El chico dio la vuelta a la tarjeta. El reverso decía:

J. H. «Pie de Paja» Boggis y Sobrinos

Ladrones Profesionales

La Firma Original

(Fundada en 1789)

Se realizan todo tipo de robos.

Se desvalijan casas. Servicio las 24 horas.

Ningún encargo es demasiado pequeño.

PREGUNTE POR NUESTRAS TARIFAS FAMILIARES.

—Parece en orden —dijo, de mala gana. Hwel se detuvo mientras ayudaba a levantarse a la maltratada víctima.

—¿En orden? —gritó—. ¿Robar a alguien?

—Le daremos un recibo, claro —dijo Boggis—. Menos mal que se ha encontrado con nosotros. Algunos de los recién llegados al negocio no tienen ni idea.[18]

—Intrusismo —asintió Tomjon.

Boggis abrió la bolsa del bufón, que se había colgado del cinturón. Entonces, palideció.

—Oh, demonios —gimió.

Los sobrinos se agruparon en torno a él.

—La hemos hecho buena.

—Y es la segunda vez este año, tío.

Boggis miró a la víctima.

—¿Cómo iba a saberlo? No había manera, ¿o sí? Miradlo bien. ¿Cuánto habríais supuesto que llevaba encima? Un par de monedas, ¿a que sí? Si no, no nos habríamos encargado, pero nos caía de camino a casa. Esto es lo que pasa por hacerle favores a la gente.

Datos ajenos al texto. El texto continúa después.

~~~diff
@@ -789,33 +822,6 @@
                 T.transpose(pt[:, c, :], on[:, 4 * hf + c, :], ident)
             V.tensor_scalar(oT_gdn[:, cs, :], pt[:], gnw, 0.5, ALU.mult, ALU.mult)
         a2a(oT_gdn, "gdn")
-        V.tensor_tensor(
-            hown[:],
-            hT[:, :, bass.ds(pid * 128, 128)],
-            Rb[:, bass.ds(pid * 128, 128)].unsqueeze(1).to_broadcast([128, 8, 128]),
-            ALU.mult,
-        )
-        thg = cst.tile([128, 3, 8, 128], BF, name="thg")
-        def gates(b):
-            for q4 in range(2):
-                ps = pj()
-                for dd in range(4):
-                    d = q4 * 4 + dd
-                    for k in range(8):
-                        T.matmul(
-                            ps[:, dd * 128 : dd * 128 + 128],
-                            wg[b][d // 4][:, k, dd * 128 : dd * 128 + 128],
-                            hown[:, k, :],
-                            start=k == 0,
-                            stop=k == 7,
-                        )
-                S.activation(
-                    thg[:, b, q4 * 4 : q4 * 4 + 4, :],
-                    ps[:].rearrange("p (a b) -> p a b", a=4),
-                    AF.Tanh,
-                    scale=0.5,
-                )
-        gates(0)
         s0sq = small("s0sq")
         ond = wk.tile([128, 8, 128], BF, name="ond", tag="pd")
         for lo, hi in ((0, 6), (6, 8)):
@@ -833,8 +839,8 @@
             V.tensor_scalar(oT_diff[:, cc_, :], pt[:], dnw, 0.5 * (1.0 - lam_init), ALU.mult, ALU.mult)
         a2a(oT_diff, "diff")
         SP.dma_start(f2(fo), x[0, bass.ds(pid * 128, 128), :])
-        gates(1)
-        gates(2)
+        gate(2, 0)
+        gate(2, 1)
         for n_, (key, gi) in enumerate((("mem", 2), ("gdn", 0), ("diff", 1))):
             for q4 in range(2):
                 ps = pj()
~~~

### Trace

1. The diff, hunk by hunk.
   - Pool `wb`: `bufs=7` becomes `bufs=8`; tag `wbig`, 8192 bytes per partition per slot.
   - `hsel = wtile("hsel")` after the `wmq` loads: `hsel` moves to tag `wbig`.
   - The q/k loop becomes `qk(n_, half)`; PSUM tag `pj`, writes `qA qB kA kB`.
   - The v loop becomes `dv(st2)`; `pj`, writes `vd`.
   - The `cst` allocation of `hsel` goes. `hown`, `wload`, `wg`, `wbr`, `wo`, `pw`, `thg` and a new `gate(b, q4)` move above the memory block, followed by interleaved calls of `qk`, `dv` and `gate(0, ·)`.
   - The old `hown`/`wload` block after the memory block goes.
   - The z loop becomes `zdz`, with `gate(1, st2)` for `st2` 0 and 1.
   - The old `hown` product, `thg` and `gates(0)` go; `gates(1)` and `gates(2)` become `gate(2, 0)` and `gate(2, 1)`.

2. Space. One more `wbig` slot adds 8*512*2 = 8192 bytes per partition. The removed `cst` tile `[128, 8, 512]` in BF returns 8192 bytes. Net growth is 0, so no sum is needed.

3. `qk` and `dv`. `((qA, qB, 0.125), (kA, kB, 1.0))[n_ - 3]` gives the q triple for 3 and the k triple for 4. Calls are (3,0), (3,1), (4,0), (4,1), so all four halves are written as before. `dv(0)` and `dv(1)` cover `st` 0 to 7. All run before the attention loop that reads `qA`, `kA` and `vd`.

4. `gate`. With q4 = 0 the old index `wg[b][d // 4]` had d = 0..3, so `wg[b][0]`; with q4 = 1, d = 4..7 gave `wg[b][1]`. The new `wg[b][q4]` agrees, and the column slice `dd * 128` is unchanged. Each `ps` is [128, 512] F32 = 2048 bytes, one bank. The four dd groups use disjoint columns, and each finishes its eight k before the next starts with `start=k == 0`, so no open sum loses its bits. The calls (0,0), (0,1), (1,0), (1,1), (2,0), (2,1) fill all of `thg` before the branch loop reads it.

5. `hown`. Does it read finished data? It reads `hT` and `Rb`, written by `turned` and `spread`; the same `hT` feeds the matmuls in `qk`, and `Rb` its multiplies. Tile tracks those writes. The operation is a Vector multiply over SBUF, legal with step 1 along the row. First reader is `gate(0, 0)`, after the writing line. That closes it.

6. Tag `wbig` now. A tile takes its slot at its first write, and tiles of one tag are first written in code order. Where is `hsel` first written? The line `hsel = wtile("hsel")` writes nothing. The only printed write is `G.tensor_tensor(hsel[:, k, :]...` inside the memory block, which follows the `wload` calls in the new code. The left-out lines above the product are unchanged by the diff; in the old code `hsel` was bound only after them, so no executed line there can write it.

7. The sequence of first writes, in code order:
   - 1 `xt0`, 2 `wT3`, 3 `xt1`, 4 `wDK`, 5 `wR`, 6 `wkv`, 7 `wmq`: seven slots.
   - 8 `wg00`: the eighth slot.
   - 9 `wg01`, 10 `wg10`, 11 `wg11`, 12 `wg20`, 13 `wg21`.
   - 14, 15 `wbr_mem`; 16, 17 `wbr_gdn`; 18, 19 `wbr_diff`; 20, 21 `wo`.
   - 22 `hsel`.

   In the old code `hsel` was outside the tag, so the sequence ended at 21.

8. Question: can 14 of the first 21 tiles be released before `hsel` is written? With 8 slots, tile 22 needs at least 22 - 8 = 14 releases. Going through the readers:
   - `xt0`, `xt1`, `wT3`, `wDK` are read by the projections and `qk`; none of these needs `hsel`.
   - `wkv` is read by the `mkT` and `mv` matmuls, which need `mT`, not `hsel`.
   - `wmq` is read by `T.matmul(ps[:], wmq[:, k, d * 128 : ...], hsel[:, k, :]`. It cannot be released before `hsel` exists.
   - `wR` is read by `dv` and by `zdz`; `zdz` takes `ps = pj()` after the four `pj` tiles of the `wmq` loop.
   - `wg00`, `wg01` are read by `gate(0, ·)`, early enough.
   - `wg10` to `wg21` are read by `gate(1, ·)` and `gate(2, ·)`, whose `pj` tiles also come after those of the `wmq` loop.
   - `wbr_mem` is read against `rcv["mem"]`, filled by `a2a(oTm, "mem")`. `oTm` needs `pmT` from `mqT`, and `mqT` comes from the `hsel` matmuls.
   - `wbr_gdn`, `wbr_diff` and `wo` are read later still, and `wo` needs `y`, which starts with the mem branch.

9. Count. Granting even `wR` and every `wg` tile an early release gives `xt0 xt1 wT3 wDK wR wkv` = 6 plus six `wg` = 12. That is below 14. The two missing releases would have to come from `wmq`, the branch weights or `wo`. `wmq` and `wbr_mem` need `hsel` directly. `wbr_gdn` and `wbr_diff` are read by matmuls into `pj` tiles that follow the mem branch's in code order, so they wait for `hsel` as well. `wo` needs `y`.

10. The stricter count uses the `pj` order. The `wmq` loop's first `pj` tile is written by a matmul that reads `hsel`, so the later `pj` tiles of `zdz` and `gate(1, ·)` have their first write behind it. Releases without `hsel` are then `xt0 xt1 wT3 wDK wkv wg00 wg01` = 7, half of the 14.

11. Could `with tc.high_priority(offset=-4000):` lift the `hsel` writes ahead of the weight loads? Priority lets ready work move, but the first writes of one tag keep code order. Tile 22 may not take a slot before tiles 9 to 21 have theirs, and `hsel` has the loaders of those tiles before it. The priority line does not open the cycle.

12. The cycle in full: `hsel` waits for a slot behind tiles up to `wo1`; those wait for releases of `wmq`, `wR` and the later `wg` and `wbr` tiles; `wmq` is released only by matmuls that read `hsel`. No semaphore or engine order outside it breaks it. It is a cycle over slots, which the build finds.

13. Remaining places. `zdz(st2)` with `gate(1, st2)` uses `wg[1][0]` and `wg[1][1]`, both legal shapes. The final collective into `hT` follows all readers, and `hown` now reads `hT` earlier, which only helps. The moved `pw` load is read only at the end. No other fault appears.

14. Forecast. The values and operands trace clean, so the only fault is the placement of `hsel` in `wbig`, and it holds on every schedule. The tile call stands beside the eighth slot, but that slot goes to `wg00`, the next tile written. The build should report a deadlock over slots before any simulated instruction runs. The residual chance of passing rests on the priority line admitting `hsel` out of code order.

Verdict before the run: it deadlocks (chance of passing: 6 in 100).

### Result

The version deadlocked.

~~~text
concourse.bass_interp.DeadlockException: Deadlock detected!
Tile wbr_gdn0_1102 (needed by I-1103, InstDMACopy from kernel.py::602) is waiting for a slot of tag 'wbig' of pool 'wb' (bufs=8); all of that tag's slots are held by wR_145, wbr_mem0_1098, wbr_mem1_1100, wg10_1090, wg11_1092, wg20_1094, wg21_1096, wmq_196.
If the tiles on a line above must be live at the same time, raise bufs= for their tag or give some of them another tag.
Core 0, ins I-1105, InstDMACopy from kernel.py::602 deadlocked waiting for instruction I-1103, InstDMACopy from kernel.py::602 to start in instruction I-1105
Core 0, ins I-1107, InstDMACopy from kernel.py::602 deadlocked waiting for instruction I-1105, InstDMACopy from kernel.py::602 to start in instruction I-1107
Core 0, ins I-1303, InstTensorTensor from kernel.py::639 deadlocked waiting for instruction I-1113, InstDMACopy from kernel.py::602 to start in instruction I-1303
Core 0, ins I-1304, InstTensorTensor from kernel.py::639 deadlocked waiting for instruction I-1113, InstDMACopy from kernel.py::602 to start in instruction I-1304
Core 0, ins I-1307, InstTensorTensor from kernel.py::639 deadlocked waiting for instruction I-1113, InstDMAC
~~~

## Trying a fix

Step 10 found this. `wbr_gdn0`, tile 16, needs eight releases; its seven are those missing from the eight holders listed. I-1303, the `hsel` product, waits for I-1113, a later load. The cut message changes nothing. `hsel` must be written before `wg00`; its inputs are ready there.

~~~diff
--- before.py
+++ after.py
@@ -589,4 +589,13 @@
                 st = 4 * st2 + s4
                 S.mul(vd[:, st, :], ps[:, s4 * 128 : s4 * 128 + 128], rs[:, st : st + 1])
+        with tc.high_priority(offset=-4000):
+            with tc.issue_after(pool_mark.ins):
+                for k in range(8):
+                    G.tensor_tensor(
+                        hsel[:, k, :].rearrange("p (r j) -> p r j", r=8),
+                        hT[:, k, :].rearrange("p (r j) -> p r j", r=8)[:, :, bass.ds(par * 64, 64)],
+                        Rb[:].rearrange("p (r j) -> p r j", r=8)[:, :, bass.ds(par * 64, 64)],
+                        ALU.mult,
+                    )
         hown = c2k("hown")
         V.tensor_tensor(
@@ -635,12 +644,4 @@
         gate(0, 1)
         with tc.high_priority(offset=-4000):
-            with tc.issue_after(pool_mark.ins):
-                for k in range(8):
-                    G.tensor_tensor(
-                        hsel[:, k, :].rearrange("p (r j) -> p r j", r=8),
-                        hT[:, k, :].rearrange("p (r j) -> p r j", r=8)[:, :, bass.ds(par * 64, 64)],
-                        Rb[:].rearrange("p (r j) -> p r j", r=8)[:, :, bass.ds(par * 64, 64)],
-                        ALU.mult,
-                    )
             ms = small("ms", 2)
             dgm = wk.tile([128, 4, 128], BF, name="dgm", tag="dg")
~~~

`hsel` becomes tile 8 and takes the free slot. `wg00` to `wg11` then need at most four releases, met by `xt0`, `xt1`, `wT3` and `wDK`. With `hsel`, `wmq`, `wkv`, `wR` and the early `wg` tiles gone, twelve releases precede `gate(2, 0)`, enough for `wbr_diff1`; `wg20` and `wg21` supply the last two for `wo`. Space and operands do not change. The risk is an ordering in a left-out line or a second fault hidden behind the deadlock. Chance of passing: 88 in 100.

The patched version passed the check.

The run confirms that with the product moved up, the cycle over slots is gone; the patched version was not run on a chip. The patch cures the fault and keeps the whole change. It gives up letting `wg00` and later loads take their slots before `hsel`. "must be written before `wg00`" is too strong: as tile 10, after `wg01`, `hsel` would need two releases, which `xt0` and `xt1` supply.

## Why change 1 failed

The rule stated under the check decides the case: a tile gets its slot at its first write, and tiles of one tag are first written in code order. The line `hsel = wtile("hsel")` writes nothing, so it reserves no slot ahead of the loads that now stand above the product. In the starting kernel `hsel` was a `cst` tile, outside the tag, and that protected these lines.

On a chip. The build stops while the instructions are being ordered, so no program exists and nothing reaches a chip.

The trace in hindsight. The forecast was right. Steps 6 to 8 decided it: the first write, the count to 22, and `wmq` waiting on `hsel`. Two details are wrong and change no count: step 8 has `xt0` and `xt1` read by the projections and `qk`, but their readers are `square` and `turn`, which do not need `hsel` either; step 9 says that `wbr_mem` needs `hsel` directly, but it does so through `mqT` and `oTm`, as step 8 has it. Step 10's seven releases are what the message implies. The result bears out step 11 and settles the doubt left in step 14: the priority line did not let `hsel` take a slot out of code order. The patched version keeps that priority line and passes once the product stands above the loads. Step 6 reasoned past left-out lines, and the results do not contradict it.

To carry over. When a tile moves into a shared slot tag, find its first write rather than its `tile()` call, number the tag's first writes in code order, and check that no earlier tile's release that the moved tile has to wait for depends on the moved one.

—¿Cuánto tiene? —preguntó Tomjon.

—Aquí debe de haber cien monedas de plata —gimió Boggis, señalando la bolsa—. Eso cae fuera de mis tarifas, no tengo autorización. No puedo encargarme de tanto dinero. Para robar estas cantidades hay que estar en el Gremio de Abogados, o algo así.

—En ese caso, devuélveselo —sugirió Tomjon.

—¡Pero si ya le he hecho el recibo!

—El Gremio es muy estricto con las cuentas —explicó uno de los sobrinos.

Hwel cogió a Tomjon por la mano.

—¿Nos disculpas un momento? —pidió al nervioso jefe de los ladrones. Arrastró a Tomjon al otro lado del callejón—. A ver —dijo—. ¿Quién se ha vuelto loco? ¿Ellos? ¿Yo? ¿Tú?

Tomjon se lo explicó.

—¿Así que es legal?

—Hasta cierto punto. Fascinante, ¿eh? Un tipo me lo contó en el bar.

—¿Pero han robado demasiado!

—Eso parece. Tengo entendido que el Gremio es muy estricto con las cuotas.

La víctima, agarrada a sus brazos, dejó escapar un gemido. Tintineaba.

—Cuida de él —dijo Tomjon—. Arreglaré esto.

Volvió con los ladrones, que parecían muy preocupados.

—Mi cliente opina que podría resolverse la situación si le devolvéis el dinero —explicó.